Saturday, November 23, 2013

When are you 'content'?

Luckily, I woke up in a writing mood today. Unfortunately, that 10-15 pager due on Tuesday didn't seem all that appealing. But I do think I have an idea for a college essay, so that's productive enough I think. I really despise these essay questions the way I don't care for those trick questions they ask you during job interviews. I never know what they want to hear and I don't like the questions that seem to be asking for your life's pity-party story, or the ones that want a 600 word brag about how awesome you are.  But I went to sleep thinking about quilts and I woke up thinking about how much I like to do and make things, so here's the question and my brain-storm/first draft.

Describe a place or environment where you are perfectly content. What do you do or experience there, and why is it meaningful to you? 250-650 words.




(Connecting concepts to real life things, applying knowledge to life. <-- that's kinda what I'm trying to communicate, that I can do that. But then also that I know when to calm the ef down and just do something...)

I am most content when I am learning. I have a tendency to over complicate my life and stress about things I cannot fix and things I cannot control. I find when I am learning a new concept or even applying an old one to a new thing I've never tried, I am able to find some peace. In these moments I can slow down and center myself. Being a student is difficult at times. Feeling the pressure of endless deadlines and massive papers and complicated projects, I find that it is important for me to step back from it all. I do this with learning. I find myself a new task, one I can handle and one that can be completed, and focus my attention there. While I am working on this new thing, be it a small painting or a giant quilt, I can refocus my thoughts and energy into one tangible thing. When I complete this new project, it fills me with a sense of accomplishment and a boost of motivation that gives me the confidence to finish my other, more pressing, tasks.

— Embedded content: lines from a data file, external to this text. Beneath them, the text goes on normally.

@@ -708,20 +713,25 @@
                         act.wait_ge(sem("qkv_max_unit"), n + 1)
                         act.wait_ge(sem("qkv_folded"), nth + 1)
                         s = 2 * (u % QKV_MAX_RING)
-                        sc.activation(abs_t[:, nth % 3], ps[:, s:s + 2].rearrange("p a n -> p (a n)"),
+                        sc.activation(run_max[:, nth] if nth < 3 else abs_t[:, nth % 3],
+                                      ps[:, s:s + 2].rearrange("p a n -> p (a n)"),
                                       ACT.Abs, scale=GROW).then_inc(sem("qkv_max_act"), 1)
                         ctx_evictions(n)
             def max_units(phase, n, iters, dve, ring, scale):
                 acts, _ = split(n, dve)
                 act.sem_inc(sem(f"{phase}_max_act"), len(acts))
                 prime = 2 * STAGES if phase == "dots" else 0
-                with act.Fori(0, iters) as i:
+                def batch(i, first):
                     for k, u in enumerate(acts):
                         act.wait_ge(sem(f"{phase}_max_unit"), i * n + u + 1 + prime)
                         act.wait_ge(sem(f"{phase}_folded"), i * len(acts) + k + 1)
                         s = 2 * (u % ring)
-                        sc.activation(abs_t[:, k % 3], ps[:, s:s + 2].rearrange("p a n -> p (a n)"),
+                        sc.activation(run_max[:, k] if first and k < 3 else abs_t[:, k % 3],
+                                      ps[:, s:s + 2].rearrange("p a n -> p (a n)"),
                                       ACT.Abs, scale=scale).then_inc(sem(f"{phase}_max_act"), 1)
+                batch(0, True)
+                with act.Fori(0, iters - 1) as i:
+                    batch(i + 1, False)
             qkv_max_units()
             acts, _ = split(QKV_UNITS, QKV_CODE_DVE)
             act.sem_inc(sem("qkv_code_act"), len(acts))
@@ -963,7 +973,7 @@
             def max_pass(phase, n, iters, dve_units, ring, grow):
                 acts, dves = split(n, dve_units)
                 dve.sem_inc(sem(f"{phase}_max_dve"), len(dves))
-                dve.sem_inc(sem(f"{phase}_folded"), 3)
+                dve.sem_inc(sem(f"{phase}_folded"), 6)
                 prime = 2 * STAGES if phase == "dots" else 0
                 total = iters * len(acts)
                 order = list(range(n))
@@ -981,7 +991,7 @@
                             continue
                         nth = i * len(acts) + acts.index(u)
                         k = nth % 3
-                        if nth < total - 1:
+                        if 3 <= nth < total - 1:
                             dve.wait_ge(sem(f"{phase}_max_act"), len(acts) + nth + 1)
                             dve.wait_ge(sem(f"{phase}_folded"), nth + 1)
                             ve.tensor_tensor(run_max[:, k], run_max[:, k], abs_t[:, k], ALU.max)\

I have always liked to draw and a few years ago I taught myself to paint. I like building things and discovering how things work. I like creating things with my hands and learning to cook new meals. When I set out on these new tasks I find myself forgetting the stress I feel and I can focus and engulf myself in this one thing. I like to think about the first person who discovered the particular course of action for whatever project I am working on. When I cook a new recipe, I think about the first person who ever thought of combining the ingredients and I wonder why they chose what they did. When I taught myself to reupholster a chair I had, I wondered about the people who do that sort of work all the time. My fingers were so sore and the only thing that kept me motivated was the vision of how beautiful it would be when I was finished. I wondered if they felt the same way I did; if they liked to take something old and used and turn it into something brand new. I learned to make "crazy" quilts a few years ago around this time in the fall semester. I wondered if this technique was discovered through necessity or if it was just a creative impulse. I wondered if the first quilt maker had run out of fabric and had to finish their last piece or if they simply had a family to keep warm and could not afford to buy the larger bolts of cloth. I learned to make chocolate truffles and wondered about the chemistry that goes into keeping the chocolate in temper so it doesn't melt at room temperature.

Every time I finish a project I feel refreshed and motivated. It does not always matter if I was good at it or not. Sometimes I never do the same thing again. But sometimes I do. With the painting and the chocolate making I have found quick and simple projects that will help me refocus and put my life back in balance when I need it. This is my meditation. It may sound silly to imagine fictitious stories about people who may have never existed. It may seem more practical to research and attempt to discover where this stuff really came from but for me, that would defeat the purposelessness of it all. For me, it is not about the facts, it's about the discovery and the imagination. I try to save the evidence for the classroom and the research for the paper. When I need contentment and peace, I make something just for the sake of doing it.

(639 words) Whadda ya think?? Opinions and constructive advice if ya wanna!